Novos reformados tendem a receber mais
Existe outra diferença importante nos dados. Considerando homens e mulheres em conjunto, a pensão média de velhice de todos os pensionistas era de 610,91 euros em dezembro de 2024. Já entre quem começou a receber uma nova pensão naquele ano, a média subia para 710,33 euros.
A diferença é de praticamente 100 euros mensais. A evolução torna-se ainda mais visível quando se recua dez anos. Em 2014, a pensão média de velhice era de 438,25 euros. Em 2024 chegou aos 610,91 euros. Entre as novas pensões, o valor médio passou de 518,83 para 710,33 euros no mesmo período.
E nas chamadas pensões estatutárias a diferença é ainda maior
O relatório apresenta também o valor da chamada pensão estatutária, isto é, o montante calculado com base nos anos de contribuições e na remuneração de referência. Neste indicador, a média masculina era de 615,74 euros, enquanto a feminina ficava nos 270,10 euros. A diferença ultrapassava, portanto, os 345 euros. Mais uma vez, o relatório assinala que os valores dos homens são superiores em todos os grupos etários e relaciona esta situação com os rendimentos declarados durante a carreira profissional.
Mulheres são maioria entre os pensionistas mais velhos
Os dados ajudam também a perceber outra característica da população reformada portuguesa. Entre os pensionistas com 80 ou mais anos, existiam em dezembro de 2024 cerca de 341 mil mulheres, contra aproximadamente 253 mil homens. Entre os 75 e os 79 anos, eram cerca de 212 mil mulheres e 200 mil homens.
A maior longevidade feminina contribui para que existam mais mulheres nos escalões etários mais elevados, precisamente aqueles onde se encontram muitas das carreiras profissionais iniciadas numa época em que a participação feminina no mercado de trabalho e os salários eram bastante diferentes dos atuais.

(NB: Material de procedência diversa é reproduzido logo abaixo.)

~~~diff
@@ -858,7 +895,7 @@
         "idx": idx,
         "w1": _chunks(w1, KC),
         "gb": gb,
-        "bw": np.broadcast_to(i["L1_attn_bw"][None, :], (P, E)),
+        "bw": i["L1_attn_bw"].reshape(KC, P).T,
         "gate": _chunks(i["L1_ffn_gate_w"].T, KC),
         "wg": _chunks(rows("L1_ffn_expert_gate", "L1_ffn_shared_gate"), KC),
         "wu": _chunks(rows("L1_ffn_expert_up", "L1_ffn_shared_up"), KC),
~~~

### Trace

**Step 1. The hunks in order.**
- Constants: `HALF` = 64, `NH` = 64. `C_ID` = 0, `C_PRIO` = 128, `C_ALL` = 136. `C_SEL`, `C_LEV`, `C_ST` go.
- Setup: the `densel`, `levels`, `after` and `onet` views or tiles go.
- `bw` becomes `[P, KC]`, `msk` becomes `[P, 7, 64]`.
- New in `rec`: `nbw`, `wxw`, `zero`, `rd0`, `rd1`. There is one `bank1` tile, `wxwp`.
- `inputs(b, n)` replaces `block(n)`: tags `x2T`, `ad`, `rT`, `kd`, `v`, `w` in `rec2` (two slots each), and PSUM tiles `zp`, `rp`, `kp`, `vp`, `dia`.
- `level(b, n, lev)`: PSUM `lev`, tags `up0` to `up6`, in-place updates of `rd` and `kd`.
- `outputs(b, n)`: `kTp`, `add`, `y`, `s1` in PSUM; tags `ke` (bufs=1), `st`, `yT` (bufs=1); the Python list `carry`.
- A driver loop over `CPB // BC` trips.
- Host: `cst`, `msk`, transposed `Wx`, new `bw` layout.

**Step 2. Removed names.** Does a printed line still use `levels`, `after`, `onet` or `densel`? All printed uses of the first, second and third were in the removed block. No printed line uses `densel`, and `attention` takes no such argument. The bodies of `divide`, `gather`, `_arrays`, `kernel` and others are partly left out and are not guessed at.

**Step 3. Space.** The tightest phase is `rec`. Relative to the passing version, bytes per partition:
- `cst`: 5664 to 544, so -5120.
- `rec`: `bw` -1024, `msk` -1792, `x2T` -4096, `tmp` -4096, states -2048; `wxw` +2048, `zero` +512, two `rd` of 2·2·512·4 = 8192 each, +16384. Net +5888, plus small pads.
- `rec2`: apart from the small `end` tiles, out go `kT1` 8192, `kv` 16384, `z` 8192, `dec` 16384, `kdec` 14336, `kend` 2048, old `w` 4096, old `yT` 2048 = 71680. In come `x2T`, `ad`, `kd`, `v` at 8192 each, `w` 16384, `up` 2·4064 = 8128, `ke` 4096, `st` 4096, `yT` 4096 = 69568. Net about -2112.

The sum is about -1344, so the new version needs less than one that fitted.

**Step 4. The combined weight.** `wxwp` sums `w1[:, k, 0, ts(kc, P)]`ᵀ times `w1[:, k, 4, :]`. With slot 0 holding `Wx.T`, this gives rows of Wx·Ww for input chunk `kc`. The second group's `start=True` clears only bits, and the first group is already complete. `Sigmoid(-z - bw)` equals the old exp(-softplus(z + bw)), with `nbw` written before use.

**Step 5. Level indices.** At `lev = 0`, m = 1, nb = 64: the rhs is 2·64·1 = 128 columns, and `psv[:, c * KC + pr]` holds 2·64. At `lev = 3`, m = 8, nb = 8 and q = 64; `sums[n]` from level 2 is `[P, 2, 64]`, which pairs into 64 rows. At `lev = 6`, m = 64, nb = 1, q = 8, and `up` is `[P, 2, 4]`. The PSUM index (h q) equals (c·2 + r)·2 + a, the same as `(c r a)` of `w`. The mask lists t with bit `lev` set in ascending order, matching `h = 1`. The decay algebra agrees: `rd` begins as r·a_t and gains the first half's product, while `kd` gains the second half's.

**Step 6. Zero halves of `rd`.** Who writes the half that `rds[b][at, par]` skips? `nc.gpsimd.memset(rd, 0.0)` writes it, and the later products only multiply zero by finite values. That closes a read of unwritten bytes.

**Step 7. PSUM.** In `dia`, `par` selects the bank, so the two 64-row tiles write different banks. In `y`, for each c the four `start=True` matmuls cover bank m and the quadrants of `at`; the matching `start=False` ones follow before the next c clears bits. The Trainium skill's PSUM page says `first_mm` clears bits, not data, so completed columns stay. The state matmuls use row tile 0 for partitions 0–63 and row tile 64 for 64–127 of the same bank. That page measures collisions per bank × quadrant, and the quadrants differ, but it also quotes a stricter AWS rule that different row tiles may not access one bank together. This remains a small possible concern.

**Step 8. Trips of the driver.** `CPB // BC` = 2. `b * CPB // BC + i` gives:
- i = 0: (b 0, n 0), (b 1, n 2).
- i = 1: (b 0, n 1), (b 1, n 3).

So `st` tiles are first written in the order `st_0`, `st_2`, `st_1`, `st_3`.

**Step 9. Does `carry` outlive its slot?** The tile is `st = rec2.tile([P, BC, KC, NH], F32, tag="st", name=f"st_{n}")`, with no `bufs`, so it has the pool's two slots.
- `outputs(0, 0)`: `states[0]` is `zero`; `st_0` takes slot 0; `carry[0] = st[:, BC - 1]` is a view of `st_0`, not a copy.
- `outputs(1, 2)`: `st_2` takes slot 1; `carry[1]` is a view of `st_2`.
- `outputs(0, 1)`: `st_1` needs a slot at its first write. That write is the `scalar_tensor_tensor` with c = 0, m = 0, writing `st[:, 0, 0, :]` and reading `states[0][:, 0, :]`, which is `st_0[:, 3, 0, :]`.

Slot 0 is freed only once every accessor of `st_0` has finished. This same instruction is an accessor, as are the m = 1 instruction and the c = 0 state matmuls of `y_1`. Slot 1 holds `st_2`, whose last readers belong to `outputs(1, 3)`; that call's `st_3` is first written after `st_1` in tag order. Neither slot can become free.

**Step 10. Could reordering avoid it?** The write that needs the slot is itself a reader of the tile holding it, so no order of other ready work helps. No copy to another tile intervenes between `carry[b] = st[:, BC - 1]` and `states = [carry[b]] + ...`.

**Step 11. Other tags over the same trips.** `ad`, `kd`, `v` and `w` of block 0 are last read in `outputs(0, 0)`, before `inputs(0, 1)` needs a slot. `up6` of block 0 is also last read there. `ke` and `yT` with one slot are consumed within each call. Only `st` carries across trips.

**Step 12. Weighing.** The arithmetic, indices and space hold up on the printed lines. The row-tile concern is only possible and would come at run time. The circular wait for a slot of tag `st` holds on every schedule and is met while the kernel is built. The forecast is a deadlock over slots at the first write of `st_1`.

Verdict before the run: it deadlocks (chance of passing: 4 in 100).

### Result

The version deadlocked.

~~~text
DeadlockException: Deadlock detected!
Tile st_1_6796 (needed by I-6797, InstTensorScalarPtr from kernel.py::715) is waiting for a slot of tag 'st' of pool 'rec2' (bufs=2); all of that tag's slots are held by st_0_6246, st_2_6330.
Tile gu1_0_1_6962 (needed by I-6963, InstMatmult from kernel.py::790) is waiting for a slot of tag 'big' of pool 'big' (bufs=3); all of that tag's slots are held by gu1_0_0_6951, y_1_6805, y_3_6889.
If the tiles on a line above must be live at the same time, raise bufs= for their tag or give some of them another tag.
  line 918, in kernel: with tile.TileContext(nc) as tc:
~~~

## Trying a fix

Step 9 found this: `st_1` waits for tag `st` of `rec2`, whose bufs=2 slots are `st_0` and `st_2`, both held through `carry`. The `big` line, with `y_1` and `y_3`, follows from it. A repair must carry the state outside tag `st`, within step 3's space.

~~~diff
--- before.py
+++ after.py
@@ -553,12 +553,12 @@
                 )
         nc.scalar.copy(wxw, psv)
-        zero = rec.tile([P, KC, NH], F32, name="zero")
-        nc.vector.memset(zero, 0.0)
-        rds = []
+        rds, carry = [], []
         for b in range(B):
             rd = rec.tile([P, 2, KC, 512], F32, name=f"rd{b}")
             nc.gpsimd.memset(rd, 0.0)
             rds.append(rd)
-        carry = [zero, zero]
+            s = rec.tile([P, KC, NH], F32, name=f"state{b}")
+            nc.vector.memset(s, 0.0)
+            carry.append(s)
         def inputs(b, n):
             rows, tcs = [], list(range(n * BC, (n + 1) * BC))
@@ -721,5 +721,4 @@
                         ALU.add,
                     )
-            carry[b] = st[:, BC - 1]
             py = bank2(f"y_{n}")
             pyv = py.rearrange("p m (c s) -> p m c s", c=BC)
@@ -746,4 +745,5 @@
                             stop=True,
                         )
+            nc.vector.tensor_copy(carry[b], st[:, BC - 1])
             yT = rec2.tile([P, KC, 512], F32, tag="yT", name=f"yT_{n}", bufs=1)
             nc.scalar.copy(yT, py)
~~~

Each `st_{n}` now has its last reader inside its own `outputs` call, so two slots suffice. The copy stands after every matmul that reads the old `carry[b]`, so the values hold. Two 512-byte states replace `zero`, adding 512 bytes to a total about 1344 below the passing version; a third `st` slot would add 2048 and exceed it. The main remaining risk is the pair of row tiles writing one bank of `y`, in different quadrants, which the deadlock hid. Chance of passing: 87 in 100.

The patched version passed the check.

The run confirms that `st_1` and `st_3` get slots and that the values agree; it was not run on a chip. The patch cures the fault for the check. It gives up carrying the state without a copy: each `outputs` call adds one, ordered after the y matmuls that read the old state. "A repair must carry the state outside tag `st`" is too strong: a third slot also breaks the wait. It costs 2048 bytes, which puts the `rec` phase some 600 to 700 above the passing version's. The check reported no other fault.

Isso ajuda também a explicar por que razão olhar apenas para a média global pode esconder diferenças significativas entre gerações.
Valores de 2026 já não são exatamente estes
Há uma ressalva importante: os 786,17 e 452,09 euros correspondem às médias observadas em dezembro de 2024. São os dados oficiais detalhados utilizados no mais recente Relatório sobre a Sustentabilidade Financeira da Segurança Social, mas não representam a média exata que está hoje a ser paga em 2026.
Desde então, as pensões foram atualizadas nos termos das regras anuais aplicáveis, e novos beneficiários entraram no sistema. Os números continuam, porém, a oferecer o retrato oficial mais recente desta diferença entre homens e mulheres e mostram que a desigualdade construída durante décadas de vida profissional não desaparece quando chega a reforma.
Para quem está atualmente no mercado de trabalho, a conclusão é também relevante: salários, períodos sem descontos e duração da carreira não influenciam apenas o rendimento disponível hoje. São elementos que podem ter efeitos durante muitos anos depois da saída da vida ativa.